● **Exercise prompt**:
Produce the records below again, word for word, but stop after the line that contains "body(eng, i)".

Stored data entries:
-- Opening Marker --

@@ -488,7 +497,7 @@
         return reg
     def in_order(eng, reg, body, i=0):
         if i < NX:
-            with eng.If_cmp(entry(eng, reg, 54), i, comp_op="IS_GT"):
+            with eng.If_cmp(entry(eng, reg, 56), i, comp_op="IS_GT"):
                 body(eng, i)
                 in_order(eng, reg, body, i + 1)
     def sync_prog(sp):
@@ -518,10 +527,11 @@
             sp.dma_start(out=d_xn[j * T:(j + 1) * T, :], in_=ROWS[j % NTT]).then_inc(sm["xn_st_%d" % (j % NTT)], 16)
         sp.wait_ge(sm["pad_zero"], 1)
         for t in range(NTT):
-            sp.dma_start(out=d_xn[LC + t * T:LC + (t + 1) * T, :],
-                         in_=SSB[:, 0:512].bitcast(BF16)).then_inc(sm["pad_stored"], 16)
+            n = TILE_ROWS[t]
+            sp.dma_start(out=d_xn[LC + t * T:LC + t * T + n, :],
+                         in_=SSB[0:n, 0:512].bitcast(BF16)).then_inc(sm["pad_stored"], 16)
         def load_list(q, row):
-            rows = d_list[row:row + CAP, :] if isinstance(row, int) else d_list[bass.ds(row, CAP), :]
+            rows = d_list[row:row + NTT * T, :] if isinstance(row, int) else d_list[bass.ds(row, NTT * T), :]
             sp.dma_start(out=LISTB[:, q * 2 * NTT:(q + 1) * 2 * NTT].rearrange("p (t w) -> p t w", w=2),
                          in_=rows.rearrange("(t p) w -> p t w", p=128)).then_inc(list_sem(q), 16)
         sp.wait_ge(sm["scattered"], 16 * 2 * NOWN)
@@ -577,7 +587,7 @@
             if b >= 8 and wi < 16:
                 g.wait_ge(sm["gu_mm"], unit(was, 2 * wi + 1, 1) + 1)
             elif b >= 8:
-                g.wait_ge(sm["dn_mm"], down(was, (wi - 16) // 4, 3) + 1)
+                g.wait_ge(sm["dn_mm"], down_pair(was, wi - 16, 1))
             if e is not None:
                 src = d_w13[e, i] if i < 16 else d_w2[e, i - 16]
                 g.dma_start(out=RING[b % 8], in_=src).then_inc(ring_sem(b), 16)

-- Closing Marker --

● **Solution to the exercise**:
@@ -488,7 +497,7 @@
         return reg
     def in_order(eng, reg, body, i=0):
         if i < NX:
-            with eng.If_cmp(entry(eng, reg, 54), i, comp_op="IS_GT"):
+            with eng.If_cmp(entry(eng, reg, 56), i, comp_op="IS_GT"):
                 body(eng, i)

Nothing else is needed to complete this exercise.